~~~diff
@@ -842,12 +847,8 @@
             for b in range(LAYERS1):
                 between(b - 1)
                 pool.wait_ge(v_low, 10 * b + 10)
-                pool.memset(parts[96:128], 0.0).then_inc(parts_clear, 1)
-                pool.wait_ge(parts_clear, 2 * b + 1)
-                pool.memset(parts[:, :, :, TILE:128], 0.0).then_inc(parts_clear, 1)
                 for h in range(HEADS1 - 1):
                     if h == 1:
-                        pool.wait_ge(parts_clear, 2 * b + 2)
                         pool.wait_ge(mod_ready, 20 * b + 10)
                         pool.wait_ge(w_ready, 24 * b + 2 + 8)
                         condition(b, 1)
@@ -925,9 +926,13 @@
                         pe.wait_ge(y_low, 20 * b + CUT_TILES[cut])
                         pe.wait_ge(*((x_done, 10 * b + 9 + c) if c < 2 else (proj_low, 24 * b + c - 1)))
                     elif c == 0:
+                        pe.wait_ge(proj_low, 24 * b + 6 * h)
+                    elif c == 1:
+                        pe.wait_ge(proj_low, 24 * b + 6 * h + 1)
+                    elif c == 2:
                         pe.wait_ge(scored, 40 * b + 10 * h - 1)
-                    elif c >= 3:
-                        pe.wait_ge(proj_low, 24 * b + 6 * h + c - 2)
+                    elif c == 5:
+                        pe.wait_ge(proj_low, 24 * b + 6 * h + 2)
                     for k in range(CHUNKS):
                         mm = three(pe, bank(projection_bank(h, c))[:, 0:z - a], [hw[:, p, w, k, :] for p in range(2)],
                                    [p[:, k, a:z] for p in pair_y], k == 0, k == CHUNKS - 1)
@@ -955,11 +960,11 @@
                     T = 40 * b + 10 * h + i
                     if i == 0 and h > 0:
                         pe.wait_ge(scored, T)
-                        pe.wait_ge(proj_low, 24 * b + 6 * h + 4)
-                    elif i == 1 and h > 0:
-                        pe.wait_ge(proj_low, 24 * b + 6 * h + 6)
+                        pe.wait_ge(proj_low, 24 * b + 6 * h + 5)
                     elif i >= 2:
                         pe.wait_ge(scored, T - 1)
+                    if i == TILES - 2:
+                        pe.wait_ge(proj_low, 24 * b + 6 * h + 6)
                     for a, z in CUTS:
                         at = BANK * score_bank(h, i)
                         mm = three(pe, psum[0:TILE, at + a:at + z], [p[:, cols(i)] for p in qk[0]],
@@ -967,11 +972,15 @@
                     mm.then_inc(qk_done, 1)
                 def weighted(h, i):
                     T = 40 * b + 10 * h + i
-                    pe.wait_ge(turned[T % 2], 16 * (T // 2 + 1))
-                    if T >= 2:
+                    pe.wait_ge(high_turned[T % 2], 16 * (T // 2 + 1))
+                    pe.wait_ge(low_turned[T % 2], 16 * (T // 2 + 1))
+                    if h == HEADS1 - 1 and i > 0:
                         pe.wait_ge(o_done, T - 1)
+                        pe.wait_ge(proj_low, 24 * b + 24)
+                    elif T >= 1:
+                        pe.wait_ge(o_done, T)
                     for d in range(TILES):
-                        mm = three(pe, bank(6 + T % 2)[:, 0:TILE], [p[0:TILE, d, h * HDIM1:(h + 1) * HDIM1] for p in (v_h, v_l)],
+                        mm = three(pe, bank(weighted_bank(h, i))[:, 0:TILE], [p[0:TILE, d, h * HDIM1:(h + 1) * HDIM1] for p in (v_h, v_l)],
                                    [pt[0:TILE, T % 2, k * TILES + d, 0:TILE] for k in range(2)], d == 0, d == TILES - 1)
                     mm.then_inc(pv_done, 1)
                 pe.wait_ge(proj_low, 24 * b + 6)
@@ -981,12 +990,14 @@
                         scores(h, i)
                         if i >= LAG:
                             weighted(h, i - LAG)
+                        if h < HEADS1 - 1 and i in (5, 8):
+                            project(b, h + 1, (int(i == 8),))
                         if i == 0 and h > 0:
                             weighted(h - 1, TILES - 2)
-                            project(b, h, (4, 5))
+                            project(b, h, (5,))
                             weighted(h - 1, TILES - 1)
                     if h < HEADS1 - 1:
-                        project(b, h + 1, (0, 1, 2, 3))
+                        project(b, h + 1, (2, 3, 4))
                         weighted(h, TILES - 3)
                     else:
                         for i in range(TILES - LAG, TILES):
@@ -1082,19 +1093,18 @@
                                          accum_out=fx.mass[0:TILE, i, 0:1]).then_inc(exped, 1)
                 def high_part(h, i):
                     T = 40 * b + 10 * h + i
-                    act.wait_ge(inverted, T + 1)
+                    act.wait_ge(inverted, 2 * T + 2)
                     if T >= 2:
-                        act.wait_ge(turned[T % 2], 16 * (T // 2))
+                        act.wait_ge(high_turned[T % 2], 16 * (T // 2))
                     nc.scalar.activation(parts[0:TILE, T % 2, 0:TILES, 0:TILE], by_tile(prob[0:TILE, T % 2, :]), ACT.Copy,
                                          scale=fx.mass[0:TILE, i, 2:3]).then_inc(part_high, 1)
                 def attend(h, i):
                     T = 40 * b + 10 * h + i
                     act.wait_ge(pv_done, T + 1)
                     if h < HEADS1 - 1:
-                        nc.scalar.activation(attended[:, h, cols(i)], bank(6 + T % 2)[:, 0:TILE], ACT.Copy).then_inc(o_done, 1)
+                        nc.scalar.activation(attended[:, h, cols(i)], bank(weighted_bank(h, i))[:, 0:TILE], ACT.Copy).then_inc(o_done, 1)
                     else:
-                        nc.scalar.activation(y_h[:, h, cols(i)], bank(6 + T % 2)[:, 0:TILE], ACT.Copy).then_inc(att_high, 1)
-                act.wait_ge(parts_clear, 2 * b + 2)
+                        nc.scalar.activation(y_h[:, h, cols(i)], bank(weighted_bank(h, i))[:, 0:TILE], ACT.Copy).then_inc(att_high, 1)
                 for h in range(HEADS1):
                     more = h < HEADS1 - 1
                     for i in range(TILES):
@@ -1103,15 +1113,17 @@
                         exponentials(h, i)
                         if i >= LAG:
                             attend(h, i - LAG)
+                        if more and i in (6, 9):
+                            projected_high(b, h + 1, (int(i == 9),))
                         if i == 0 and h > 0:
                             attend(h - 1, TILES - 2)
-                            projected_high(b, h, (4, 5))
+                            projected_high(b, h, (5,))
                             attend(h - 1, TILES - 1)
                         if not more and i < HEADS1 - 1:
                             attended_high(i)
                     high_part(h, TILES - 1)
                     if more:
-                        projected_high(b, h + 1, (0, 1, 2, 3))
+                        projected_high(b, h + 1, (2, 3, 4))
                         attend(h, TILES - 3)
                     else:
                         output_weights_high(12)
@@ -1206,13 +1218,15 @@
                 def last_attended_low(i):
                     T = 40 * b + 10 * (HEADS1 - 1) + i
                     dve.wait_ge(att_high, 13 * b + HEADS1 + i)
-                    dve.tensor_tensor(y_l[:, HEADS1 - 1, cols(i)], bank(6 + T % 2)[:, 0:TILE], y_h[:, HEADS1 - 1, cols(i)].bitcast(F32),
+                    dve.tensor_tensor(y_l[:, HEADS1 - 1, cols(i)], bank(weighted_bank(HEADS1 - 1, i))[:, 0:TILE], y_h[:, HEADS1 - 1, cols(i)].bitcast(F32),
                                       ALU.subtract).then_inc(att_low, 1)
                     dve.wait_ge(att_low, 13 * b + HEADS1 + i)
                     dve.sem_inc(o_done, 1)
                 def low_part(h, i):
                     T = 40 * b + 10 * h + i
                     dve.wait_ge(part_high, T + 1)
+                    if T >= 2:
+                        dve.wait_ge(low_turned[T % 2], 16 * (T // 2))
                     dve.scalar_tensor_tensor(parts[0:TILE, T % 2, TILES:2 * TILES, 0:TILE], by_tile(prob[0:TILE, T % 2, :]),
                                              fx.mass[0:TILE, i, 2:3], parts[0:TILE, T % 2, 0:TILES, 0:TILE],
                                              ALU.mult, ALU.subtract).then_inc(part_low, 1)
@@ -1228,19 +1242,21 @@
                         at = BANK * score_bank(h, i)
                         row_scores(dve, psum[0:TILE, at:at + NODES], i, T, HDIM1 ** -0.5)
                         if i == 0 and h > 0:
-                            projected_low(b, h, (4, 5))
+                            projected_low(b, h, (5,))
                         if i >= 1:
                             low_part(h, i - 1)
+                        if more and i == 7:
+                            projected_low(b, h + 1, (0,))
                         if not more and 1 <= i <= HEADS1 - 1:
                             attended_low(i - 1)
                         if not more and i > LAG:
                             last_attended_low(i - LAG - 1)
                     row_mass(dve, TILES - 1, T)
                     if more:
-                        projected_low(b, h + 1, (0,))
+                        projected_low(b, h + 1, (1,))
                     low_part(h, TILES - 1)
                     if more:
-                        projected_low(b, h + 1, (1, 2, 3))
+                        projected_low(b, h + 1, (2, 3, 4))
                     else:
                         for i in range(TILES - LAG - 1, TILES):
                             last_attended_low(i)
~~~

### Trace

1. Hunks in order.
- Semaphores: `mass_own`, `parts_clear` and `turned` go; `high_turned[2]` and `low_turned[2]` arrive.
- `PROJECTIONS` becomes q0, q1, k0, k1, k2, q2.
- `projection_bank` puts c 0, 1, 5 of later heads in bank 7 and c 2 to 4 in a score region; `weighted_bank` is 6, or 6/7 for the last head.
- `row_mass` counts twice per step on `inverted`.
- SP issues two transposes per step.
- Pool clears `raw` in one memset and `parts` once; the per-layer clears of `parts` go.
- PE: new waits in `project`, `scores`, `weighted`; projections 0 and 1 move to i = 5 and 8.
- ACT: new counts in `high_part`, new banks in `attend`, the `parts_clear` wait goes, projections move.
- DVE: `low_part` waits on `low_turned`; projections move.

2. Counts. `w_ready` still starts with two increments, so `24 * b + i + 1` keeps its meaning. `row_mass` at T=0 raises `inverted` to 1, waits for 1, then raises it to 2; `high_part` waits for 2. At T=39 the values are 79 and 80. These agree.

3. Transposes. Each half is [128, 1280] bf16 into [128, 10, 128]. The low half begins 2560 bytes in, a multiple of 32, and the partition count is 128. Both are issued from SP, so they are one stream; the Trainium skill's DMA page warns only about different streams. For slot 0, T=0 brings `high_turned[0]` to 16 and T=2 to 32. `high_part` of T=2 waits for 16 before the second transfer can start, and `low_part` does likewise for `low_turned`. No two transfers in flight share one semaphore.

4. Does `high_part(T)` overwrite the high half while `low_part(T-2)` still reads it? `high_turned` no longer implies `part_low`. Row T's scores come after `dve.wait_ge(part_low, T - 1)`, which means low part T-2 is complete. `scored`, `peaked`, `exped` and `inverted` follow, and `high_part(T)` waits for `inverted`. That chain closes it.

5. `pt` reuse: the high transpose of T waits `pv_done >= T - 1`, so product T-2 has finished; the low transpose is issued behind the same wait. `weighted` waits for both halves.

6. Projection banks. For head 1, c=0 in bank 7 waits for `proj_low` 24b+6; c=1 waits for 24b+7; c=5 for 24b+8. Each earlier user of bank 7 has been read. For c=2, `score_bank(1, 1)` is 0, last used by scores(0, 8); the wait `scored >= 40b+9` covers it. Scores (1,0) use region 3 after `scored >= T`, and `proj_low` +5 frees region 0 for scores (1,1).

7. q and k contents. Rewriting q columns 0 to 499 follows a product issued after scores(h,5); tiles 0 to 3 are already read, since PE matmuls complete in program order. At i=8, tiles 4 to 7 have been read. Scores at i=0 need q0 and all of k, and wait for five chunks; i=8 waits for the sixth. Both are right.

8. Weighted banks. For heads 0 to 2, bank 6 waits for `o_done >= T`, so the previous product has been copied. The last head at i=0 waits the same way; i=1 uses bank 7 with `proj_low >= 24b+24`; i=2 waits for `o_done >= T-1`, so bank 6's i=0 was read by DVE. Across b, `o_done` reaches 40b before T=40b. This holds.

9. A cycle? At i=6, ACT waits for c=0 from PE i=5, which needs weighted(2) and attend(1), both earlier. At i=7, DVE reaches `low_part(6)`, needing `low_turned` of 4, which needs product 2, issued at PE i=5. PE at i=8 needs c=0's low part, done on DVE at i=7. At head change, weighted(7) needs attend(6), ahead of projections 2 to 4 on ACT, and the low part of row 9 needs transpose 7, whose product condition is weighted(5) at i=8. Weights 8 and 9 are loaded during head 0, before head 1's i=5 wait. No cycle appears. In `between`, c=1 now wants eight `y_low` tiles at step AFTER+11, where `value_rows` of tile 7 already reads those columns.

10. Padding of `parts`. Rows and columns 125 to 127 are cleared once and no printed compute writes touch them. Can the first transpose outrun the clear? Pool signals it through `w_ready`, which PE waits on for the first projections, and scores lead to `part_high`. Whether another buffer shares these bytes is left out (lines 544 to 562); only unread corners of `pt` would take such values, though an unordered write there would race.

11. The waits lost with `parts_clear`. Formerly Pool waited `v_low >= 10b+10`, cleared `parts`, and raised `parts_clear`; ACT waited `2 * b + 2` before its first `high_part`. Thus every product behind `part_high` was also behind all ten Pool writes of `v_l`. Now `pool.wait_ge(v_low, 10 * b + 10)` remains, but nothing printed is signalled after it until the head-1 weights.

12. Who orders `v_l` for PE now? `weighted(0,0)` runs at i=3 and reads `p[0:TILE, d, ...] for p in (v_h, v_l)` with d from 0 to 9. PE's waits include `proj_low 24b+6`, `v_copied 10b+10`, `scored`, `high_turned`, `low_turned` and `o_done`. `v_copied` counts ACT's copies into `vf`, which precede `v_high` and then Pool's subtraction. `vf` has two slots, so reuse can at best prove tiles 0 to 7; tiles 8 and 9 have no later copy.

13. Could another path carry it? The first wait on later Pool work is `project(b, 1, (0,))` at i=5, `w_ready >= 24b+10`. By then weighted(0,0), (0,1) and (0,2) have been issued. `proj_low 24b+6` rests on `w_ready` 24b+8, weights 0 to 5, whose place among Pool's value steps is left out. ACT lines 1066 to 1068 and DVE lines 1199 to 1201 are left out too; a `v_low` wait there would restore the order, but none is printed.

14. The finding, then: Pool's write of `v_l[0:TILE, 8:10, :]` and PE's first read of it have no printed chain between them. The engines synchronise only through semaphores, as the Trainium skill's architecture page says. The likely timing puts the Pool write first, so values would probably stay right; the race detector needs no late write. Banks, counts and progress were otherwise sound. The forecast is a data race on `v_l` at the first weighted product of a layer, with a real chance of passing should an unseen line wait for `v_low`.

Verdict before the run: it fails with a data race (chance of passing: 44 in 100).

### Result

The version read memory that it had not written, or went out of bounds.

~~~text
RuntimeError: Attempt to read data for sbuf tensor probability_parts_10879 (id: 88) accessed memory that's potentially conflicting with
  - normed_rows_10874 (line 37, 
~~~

Problem details:
Reproduce every line of the listing above in which the string "data" appears.

Exercise response:
14. The finding, then: Pool's write of `v_l[0:TILE, 8:10, :]` and PE's first read of it have no printed chain between them. The engines synchronise only through semaphores, as the Trainium skill's architecture page says. The likely timing puts the Pool write first, so values would probably stay right; the race detector needs no late write. Banks, counts and progress were otherwise sound. The forecast is a data race on `v_l` at the first weighted product of a layer, with a real chance of passing should an unseen line wait for `v_low`.
Verdict before the run: it fails with a data race (chance of passing: 44 in 100).
RuntimeError: Attempt to read data for sbuf tensor probability_parts_10879 (id: 88) accessed memory that's potentially conflicting with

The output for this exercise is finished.